Kur’an’ın nazil olmasının sebepleri ve onda yer alan konular özet halinde ve çekirdek olarak Fatiha Suresinde yer almış bulunuyor. Şöyle ki: Kur’an bize öncelikle Allah’ı tanıttırır. Surenin başında geçen İlâhî isimler bunun içindir. Sonra ahiret âleminden haber verir. Malikiyevmiddin ayeti haşirle ilgili ayetlerin bir habercisidir. Allah’ın kulu ve ahiretin yolcusu olan insanoğlunun muhatap olduğu birtakım emir ve yasaklar vardır. Bütün emirler “iyyake na’budü” ifadesinde, sakınılacak bütün yasaklar da “iyyake nestain” de öz olarak yer alırlar.

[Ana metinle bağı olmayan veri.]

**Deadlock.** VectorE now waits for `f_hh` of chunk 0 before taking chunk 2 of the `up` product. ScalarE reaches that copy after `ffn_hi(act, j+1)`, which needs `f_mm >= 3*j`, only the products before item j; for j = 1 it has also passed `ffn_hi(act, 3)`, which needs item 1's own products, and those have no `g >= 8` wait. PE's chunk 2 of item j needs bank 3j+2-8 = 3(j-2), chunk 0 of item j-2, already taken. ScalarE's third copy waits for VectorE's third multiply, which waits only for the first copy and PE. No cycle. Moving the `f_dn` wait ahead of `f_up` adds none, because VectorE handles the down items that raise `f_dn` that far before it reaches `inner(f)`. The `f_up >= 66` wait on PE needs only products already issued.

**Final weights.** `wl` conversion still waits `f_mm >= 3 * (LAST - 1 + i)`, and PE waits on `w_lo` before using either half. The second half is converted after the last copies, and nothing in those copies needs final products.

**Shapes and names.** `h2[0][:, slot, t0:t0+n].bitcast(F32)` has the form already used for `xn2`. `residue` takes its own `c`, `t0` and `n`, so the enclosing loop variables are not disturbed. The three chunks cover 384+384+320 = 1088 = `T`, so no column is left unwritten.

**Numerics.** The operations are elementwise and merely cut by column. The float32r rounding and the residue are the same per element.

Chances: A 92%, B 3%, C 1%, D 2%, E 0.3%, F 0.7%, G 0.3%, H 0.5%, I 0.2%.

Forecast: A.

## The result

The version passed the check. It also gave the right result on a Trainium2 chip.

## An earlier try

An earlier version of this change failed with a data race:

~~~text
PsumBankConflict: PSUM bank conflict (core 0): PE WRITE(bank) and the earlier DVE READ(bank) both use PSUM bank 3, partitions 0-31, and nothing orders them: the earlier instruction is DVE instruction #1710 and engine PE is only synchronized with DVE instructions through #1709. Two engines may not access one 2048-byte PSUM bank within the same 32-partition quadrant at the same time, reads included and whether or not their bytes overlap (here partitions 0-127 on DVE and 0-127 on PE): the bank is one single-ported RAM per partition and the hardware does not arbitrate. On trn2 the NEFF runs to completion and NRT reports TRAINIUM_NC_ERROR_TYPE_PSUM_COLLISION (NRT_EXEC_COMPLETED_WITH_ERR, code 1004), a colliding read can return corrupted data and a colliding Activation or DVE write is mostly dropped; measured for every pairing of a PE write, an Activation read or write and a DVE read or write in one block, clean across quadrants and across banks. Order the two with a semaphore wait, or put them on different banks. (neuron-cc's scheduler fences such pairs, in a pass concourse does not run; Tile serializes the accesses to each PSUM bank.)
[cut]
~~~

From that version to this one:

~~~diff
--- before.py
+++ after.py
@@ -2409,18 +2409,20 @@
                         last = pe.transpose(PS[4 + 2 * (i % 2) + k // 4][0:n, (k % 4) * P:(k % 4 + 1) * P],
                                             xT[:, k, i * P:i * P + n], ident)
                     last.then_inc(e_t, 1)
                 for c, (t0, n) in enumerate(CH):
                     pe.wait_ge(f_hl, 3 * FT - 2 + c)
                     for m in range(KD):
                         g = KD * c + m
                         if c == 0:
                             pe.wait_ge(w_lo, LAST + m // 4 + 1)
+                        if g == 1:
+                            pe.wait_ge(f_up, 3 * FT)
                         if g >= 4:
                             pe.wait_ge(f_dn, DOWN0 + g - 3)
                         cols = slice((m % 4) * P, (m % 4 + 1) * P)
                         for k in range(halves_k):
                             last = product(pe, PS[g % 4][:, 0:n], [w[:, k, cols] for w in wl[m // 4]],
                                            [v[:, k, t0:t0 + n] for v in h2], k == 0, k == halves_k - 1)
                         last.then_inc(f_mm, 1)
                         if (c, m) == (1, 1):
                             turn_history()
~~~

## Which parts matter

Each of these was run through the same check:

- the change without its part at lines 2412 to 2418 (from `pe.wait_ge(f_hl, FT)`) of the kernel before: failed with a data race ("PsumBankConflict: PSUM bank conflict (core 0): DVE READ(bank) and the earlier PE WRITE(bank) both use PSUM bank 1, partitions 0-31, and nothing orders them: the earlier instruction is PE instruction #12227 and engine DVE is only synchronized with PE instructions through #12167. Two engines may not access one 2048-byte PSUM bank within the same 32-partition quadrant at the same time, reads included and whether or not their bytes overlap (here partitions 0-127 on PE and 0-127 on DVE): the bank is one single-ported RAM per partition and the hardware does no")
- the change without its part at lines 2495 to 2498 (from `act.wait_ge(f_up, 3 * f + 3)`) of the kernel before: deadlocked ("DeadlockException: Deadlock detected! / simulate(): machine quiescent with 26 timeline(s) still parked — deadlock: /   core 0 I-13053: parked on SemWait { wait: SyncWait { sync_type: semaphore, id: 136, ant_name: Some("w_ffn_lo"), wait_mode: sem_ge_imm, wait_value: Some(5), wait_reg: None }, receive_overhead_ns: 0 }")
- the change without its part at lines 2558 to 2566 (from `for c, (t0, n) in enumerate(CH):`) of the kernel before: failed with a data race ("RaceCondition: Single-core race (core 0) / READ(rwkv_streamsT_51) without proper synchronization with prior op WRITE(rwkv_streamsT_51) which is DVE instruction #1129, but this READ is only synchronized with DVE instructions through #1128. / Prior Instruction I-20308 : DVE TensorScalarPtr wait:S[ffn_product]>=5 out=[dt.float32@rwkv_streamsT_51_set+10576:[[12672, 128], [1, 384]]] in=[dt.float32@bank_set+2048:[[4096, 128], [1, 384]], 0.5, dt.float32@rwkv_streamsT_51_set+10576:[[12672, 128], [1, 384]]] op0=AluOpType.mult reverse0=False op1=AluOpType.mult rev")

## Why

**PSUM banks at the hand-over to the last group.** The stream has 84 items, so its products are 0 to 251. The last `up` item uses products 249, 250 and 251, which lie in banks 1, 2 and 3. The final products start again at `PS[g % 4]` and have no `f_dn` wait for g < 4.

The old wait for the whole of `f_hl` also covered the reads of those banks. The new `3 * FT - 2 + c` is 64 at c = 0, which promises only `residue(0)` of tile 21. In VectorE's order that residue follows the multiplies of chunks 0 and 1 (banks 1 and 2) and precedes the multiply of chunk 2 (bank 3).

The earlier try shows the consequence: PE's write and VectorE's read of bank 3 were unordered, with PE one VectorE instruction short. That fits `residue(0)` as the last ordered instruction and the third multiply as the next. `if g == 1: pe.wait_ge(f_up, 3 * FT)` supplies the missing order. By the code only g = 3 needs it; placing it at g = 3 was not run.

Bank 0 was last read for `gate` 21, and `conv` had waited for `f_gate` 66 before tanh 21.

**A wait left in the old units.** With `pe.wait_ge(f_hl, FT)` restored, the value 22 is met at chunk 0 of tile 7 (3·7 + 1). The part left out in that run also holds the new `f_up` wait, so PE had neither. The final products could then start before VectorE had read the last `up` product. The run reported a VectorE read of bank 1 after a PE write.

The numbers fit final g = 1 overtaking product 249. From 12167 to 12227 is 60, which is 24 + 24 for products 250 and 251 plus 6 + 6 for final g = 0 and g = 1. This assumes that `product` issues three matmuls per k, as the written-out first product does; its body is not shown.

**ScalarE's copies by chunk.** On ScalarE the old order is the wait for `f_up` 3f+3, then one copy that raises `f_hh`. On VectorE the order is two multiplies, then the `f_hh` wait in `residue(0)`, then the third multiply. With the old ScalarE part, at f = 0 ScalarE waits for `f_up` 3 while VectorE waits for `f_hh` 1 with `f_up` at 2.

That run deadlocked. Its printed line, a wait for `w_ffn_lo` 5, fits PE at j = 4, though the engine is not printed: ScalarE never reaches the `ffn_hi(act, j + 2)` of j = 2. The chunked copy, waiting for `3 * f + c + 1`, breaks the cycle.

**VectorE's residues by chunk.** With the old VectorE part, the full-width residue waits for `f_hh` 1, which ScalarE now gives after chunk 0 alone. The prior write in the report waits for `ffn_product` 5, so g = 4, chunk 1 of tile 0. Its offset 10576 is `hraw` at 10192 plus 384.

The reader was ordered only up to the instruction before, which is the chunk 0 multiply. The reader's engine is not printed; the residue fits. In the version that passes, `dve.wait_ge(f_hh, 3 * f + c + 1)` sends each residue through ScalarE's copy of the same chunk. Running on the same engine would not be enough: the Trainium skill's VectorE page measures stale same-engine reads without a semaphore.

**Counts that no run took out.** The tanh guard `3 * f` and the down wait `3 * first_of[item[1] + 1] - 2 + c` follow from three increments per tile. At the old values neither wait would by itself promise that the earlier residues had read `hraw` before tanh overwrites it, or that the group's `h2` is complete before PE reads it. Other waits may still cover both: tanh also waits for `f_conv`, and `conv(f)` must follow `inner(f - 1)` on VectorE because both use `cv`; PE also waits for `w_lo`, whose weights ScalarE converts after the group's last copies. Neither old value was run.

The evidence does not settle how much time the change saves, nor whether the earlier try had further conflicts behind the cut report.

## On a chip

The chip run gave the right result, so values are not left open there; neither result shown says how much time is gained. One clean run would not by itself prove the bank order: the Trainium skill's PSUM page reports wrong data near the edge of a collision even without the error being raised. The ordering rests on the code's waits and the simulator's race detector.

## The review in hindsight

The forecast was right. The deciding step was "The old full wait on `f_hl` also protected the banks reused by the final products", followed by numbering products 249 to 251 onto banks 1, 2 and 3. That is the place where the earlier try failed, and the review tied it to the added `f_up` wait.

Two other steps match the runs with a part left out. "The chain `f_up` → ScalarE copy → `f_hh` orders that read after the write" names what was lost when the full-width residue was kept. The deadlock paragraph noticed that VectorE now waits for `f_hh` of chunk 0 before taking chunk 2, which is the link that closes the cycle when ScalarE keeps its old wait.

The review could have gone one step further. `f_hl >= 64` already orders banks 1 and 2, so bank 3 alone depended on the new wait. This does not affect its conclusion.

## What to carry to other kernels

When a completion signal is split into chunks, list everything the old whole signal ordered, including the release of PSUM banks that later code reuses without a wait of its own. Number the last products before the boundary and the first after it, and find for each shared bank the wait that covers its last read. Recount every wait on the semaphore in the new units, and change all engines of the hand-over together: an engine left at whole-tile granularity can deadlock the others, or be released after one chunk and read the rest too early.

Kur’an, her türlü aşırılıktan uzak bir sırat-ı müstakim çizmiştir. Bu çizgiyi ders veren bütün ayetler “ihdinassıratel-müstakim” de bulunurlar. Bu hak yolun önderleri ve rehberleri olan peygamberlerin kıssaları da Kur’an’da yer alır. “En’amte aleyhim” de bu kıssalara işaret edilir. Bu yola uymayan “azgın” ve “sapık” insanlardan da Kur’an söz etmektedir. Bunlar, “mağdup ve dâllin” fırkalarıdır. Kur’an’daki temel maksatlar, Fatiha Suresinde böylece özetlenmiştir.

Alaaddin Başar / Zafer Dergisi

BİSMİLLÂH her hayrın başıdır.

Madem herşey mânen “Bismillâh” der; Allah namına, Allah’ın nimetlerini getirip bizlere veriyorlar. Biz dahi “Bismillâh” demeliyiz. Allah namına vermeliyiz, Allah namına almalıyız. Öyleyse, Allah namına vermeyen gafil insanlardan almamalıyız.

SUAL: Tablacı hükmünde olan insanlara bir fiyat veriyoruz. Acaba asıl mal sahibi olan Allah ne fiyat istiyor?

ELCEVAP: Evet, o Mün’im-i Hakikî, bizden o kıymettar nimetlere, mallara bedel istediği fiyat ise üç şeydir: Biri zikir, biri şükür, biri fikirdir.

Başta “Bismillâh” zikirdir. Âhirde “Elhamdülillâh” şükürdür. Ortada, bu kıymettar harika-i san’at olan nimetler Ehad, Samed’in mucize-i kudreti ve hediye-i rahmeti olduğunu düşünmek ve derk etmek fikirdir.

Bir padişahın kıymettar bir hediyesini sana getiren bir miskin adamın ayağını öpüp hediye sahibini tanımamak ne derece belâhet ise, öyle de, zahirî mün’imleri medih ve muhabbet edip Mün’im-i Hakikîyi unutmak, ondan bin derece daha belâhettir.

Ey nefis! Böyle ebleh olmamak istersen, Allah namına ver, Allah namına al, Allah namına başla, Allah namına işle, vesselâm.